Oltre la Costituzione

Una pericolosa deriva

Dunque la riforma istituzionale che si attendeva da molti anni è arrivata. Peccato che se ne siano accorti in pochi, anzi in pochissimi. E la cosa più strabiliante è che la colonna portante di tale riforma, cioè la Costituzione repubblicana, è rimasta del tutto invariata.

Un tempo ci raccontavano che ogni cambiamento nell’assetto istituzionale dello stato doveva passare attraverso un procedimento di revisione costituzionale, quello previsto dall’articolo 138 della stessa Costituzione.
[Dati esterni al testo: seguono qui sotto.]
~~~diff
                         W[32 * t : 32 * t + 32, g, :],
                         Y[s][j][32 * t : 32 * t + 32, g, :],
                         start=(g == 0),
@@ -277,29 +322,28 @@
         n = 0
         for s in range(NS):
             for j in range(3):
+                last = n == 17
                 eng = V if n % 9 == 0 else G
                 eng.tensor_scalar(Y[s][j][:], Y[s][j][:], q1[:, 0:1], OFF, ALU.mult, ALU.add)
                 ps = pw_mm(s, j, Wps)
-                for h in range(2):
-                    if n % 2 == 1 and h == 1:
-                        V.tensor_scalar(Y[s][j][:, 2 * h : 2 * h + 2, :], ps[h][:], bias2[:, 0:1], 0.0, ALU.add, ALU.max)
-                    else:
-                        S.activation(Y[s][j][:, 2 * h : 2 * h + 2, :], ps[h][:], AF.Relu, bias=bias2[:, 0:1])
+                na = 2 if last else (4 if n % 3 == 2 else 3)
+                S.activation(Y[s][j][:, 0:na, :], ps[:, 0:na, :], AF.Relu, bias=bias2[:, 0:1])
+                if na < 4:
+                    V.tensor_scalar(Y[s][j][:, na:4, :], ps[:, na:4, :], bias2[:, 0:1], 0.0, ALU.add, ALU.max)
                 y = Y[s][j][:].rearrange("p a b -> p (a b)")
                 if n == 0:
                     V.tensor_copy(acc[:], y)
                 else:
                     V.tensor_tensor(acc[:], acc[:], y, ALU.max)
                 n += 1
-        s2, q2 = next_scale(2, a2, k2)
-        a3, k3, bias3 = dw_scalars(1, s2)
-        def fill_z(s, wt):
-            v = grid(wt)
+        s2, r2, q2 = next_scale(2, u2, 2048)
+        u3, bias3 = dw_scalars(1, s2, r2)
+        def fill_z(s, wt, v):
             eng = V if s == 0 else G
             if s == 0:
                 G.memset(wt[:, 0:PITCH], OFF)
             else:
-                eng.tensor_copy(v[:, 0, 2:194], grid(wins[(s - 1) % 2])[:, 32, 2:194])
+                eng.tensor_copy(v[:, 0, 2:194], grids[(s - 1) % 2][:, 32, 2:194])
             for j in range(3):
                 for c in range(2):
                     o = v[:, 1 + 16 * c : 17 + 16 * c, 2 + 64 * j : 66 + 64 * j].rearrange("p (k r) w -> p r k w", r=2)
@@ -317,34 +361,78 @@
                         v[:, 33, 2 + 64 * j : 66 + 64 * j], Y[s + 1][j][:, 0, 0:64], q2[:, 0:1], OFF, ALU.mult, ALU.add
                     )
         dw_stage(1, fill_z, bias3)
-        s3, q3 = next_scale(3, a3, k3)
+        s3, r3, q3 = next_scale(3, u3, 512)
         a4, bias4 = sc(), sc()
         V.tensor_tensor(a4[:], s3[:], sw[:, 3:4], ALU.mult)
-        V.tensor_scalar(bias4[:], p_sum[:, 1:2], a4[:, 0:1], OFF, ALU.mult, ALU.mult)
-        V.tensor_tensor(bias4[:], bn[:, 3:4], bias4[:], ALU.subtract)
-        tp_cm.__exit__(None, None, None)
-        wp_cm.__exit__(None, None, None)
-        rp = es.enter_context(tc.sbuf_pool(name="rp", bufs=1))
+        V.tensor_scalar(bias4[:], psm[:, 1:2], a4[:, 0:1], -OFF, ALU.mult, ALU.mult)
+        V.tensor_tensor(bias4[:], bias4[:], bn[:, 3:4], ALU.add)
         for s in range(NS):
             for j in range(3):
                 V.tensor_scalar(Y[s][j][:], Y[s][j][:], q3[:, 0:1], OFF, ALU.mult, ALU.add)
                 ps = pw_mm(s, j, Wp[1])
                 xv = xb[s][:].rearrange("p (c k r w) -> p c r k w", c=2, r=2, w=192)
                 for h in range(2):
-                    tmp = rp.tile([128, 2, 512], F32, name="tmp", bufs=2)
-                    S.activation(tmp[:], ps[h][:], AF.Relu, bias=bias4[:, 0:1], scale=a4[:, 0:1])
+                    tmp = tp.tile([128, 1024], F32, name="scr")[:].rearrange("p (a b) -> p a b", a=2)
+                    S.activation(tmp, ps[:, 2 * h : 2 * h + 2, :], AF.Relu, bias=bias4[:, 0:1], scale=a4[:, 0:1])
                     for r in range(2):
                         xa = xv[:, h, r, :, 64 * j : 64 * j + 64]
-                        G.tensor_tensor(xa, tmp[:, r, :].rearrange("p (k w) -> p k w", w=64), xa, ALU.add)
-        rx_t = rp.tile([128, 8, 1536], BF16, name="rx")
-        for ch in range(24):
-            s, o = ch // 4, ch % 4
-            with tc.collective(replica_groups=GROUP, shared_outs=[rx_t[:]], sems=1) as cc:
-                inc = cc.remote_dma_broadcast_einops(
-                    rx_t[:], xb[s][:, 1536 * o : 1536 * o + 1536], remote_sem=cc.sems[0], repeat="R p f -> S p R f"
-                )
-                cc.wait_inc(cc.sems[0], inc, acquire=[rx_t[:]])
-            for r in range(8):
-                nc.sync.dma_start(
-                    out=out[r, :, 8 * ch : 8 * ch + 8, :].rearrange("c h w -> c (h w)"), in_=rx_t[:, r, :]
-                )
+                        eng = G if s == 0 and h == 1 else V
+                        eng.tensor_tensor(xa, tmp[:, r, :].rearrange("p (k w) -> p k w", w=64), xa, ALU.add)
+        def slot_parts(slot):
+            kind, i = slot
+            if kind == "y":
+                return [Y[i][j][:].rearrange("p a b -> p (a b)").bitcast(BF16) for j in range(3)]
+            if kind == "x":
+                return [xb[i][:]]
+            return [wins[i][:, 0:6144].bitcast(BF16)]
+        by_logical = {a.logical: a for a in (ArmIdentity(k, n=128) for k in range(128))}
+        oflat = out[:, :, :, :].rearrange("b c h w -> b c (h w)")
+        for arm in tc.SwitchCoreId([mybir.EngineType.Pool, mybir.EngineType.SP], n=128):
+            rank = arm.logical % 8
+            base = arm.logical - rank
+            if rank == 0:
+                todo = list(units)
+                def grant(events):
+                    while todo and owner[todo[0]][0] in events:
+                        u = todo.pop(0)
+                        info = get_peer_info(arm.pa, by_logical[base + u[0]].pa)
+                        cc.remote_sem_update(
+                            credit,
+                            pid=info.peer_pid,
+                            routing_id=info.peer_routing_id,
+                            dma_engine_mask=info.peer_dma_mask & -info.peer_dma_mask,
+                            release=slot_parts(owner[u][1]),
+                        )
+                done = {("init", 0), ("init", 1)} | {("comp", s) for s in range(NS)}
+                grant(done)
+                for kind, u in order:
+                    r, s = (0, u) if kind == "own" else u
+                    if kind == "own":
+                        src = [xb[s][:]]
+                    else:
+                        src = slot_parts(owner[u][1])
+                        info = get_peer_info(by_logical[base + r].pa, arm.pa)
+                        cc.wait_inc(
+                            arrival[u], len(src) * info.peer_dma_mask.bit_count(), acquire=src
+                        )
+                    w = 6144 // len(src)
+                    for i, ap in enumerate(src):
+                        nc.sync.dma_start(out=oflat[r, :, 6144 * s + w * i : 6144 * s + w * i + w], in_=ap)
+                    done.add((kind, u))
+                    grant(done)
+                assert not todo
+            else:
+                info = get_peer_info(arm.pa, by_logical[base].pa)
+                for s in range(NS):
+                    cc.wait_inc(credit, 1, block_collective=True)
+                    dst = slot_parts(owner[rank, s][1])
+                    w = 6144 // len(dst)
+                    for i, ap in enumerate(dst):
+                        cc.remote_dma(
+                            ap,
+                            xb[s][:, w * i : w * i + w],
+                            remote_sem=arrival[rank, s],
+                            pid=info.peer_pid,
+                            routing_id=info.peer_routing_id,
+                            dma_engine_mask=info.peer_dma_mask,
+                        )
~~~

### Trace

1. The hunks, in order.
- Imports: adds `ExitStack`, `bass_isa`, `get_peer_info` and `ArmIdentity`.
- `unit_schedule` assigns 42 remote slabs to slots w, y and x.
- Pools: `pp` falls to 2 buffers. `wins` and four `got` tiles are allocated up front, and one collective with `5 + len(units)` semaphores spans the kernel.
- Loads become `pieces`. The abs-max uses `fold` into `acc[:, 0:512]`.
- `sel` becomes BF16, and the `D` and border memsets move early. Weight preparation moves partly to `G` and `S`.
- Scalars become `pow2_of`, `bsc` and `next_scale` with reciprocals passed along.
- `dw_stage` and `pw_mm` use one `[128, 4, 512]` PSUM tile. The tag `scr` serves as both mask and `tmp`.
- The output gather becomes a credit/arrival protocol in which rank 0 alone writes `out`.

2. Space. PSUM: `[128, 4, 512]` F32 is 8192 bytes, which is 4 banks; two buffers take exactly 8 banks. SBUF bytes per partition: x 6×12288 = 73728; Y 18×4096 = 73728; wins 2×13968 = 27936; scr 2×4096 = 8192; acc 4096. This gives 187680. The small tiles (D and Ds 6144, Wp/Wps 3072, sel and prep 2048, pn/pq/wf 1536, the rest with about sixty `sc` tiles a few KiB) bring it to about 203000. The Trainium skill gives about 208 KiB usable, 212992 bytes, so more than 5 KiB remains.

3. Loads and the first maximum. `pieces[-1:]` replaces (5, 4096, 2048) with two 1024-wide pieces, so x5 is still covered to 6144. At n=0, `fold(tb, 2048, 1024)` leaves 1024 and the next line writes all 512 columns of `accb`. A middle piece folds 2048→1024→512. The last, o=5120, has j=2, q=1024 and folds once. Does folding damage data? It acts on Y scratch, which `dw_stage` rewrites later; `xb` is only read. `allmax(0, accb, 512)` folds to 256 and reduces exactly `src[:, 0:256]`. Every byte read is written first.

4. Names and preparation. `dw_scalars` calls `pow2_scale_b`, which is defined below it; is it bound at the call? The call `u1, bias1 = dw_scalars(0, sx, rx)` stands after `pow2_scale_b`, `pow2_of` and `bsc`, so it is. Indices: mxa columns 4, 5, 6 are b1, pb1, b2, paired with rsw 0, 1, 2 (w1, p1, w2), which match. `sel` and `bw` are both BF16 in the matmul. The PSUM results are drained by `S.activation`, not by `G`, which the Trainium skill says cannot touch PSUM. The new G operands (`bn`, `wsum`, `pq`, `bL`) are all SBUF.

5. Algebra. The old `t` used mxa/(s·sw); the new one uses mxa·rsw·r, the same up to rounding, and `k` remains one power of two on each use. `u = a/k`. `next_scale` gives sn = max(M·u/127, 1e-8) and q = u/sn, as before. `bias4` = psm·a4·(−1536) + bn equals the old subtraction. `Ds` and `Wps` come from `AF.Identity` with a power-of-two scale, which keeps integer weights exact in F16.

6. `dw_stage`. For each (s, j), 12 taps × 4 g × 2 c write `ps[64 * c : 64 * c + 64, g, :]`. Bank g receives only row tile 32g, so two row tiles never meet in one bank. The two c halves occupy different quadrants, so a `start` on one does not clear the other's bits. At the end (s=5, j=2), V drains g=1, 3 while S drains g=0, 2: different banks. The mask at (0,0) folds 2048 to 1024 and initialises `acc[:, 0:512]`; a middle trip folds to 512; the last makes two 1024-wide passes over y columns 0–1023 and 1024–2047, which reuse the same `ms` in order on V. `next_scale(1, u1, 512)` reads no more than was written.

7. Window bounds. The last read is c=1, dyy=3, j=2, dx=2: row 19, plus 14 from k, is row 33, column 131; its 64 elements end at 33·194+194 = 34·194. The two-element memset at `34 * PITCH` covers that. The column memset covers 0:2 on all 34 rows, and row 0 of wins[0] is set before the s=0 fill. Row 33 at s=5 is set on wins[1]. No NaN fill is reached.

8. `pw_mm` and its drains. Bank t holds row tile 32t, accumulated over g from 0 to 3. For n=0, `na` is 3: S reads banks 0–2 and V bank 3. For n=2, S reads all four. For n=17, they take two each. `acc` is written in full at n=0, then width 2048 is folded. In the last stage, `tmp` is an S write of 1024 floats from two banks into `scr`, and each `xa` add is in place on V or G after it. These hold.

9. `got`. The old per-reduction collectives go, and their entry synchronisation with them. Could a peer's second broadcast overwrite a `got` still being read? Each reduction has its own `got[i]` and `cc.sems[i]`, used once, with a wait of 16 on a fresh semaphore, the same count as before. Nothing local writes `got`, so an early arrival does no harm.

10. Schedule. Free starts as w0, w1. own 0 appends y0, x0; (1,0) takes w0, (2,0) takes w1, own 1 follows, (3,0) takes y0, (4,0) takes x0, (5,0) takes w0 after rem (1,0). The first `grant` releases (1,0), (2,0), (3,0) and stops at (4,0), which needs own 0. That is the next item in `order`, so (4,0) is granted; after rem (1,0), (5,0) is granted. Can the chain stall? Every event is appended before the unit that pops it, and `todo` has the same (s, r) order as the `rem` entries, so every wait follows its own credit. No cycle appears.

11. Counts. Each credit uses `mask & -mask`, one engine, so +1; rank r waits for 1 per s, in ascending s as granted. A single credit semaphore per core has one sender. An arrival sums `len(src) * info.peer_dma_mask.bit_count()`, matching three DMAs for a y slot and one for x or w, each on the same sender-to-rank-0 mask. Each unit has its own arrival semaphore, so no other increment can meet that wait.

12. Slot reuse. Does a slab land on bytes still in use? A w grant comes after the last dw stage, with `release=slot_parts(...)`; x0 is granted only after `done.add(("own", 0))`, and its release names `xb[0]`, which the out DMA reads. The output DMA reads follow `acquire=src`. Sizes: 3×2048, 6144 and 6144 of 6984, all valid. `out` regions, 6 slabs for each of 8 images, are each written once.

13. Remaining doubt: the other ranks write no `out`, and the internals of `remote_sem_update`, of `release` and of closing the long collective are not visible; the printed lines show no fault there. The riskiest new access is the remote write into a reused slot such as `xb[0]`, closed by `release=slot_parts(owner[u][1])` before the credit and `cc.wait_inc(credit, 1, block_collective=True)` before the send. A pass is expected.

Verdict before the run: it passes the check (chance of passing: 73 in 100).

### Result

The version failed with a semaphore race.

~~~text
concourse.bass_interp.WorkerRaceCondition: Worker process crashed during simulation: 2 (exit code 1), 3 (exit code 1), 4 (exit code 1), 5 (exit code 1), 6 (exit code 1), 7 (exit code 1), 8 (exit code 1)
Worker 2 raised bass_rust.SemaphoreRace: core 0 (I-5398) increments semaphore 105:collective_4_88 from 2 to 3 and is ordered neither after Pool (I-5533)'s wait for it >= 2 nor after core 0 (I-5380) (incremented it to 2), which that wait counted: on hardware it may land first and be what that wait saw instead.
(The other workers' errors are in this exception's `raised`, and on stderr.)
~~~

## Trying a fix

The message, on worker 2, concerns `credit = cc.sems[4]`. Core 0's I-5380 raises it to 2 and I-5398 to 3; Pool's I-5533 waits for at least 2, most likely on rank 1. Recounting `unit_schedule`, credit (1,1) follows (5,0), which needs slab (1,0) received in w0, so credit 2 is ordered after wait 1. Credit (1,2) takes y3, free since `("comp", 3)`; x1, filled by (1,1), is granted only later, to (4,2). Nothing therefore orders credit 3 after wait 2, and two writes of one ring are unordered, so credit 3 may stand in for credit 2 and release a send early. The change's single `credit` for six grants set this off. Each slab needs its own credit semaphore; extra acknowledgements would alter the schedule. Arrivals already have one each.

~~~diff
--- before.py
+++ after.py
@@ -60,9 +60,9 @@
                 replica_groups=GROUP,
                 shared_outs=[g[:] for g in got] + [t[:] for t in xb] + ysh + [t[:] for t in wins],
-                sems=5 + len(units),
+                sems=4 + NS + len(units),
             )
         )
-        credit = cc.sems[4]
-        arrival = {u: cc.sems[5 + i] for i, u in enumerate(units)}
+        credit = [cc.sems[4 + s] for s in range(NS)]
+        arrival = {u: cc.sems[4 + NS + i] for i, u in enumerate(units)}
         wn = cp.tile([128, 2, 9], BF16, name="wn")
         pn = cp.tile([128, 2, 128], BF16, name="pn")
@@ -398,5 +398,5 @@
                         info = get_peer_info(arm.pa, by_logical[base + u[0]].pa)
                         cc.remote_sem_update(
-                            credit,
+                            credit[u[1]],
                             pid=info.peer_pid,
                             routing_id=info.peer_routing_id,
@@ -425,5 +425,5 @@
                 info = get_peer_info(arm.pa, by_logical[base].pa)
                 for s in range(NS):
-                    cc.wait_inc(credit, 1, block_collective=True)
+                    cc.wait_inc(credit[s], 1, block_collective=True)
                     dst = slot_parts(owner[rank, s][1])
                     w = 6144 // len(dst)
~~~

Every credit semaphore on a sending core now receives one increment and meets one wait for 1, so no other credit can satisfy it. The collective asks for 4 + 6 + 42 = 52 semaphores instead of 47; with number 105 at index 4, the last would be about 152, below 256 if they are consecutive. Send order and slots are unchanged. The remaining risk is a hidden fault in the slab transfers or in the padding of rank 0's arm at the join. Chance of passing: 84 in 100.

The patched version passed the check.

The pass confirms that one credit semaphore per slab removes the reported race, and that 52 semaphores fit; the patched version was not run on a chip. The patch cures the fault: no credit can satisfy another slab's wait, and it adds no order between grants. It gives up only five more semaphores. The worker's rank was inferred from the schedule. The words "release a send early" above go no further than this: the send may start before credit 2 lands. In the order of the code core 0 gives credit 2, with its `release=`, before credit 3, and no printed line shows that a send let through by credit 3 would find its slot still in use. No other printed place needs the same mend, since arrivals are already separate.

Procedimento lungo, complesso, rischioso, che richiede un ampio accordo fra le forze politiche parlamentari e che, proprio per questo, è stato attuato poche volte nella nostra storia repubblicana.

Oggi però ci si accorge che la Costituzione può essere modificata senza passare attraverso quel processo. Tramite un colpo di stato con i carri armati in piazza e i generali a Palazzo Chigi? No, semplicemente con una duplice strategia politica di aggiramento e dimenticanza delle norme costituzionali.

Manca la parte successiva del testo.